毎日の動きだけを見ていると、こういう動きは見えにくく、何十年単位で振り返る事も難しい。しかし、このような記事を見ると改めて、現在のブラジルが先行き不透明感の中にいると実感する。
16日付エスタード紙には現政権の経済政策はボルソナロ氏再選のためのものに集中しているとの記事もある。現政権は裁判所が命じた賠償金などの支払いを分割、先延ばしにする事で新生活扶助策(アウシリオ・ブラジル)のための財源を確保しようとしている。
だが、新生活扶助策がスタートしても、困窮国民は残る。歳出上限突破や新生活扶助策はインフレ高進を招くと予測されているが、負債の支払い先延ばしなどで生じる財政悪化防止策も語られていない。

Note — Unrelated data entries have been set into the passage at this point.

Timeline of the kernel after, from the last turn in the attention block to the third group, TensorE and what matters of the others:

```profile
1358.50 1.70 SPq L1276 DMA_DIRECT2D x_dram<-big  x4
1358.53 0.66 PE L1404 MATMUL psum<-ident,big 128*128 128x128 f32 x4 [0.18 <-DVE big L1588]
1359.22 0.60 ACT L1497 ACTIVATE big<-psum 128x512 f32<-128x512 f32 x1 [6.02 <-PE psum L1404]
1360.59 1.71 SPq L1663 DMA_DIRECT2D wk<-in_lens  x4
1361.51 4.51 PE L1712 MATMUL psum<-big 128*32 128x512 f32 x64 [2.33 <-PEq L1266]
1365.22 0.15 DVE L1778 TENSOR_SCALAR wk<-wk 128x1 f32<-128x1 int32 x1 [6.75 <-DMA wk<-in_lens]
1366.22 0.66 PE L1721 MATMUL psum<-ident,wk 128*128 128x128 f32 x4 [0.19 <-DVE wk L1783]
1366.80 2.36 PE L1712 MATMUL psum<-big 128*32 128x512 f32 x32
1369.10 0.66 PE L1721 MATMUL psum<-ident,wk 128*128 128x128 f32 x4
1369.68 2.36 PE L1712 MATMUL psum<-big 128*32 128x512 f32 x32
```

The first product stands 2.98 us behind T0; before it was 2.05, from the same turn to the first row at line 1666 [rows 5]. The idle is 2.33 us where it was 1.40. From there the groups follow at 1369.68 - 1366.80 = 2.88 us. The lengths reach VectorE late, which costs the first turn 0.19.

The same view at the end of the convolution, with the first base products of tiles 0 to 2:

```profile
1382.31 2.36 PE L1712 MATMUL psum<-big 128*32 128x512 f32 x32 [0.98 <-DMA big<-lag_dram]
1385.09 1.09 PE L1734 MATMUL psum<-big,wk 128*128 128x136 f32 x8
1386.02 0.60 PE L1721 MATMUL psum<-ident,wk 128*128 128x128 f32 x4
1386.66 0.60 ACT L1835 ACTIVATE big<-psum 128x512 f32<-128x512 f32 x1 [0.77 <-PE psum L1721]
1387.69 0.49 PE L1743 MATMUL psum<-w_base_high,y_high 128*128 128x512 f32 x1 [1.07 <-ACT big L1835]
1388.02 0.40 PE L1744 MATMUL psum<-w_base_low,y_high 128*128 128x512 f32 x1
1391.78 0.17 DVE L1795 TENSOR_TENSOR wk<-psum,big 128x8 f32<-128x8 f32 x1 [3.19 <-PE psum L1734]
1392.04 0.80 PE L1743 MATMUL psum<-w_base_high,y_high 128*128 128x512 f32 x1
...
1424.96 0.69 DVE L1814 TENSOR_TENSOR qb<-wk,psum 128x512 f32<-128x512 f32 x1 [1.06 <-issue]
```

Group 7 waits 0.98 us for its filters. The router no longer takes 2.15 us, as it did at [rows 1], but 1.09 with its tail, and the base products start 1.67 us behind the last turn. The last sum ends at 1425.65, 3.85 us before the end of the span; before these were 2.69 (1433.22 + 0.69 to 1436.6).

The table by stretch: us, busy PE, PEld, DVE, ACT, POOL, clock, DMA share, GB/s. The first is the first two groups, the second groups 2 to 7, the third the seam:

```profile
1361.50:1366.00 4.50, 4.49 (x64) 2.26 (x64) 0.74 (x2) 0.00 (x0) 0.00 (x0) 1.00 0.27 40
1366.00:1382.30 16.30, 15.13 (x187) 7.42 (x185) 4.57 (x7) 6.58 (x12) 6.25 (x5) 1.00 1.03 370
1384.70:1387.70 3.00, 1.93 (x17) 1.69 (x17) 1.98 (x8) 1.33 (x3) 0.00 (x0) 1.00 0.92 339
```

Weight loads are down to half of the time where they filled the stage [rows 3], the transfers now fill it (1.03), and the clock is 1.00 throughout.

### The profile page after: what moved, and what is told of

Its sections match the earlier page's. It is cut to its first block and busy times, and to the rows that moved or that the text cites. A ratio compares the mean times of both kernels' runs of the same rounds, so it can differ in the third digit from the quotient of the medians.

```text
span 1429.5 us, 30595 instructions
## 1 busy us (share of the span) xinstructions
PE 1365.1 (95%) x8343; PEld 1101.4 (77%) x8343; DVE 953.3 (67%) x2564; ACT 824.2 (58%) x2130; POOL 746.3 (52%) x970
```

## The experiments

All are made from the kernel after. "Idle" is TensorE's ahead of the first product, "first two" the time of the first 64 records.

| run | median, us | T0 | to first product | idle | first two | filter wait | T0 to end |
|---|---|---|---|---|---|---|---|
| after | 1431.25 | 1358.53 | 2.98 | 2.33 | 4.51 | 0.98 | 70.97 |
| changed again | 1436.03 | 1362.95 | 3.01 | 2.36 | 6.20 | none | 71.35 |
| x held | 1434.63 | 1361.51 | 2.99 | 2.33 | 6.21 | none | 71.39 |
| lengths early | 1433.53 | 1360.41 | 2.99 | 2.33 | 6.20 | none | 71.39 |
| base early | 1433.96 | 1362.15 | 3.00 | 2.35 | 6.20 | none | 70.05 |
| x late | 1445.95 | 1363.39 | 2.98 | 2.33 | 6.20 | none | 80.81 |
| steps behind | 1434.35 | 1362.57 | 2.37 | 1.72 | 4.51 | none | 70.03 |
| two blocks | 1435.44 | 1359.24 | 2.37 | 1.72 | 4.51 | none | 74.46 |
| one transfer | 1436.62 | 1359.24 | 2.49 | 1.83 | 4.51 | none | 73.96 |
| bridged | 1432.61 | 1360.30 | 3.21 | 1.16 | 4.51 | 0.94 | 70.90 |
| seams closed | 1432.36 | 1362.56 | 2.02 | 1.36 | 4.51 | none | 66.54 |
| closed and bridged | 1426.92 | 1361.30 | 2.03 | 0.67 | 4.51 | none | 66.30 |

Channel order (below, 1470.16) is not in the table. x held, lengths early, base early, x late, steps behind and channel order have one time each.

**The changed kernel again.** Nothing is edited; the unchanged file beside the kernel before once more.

中銀通貨政策担当理事は8日、必要なら経済基本金利(Selic)を1・5ポイント以上引き上げる可能性も示唆した。これも、Selic以外の術がなく、当面はインフレ抑制が困難な事や、少なくとも来年の大統領選までは収束は難しい事を窺わせる。
コロナ禍という不測の事態の後ではあるが、そんな今だからこそ、長期的な方策を望むのは無理なのだろうか。政治家個人の利害を最優先して選挙目当ての政策を強行するのではなく、国の将来を見据え、俯瞰的な視線から政策を立案することを期待したい。(み)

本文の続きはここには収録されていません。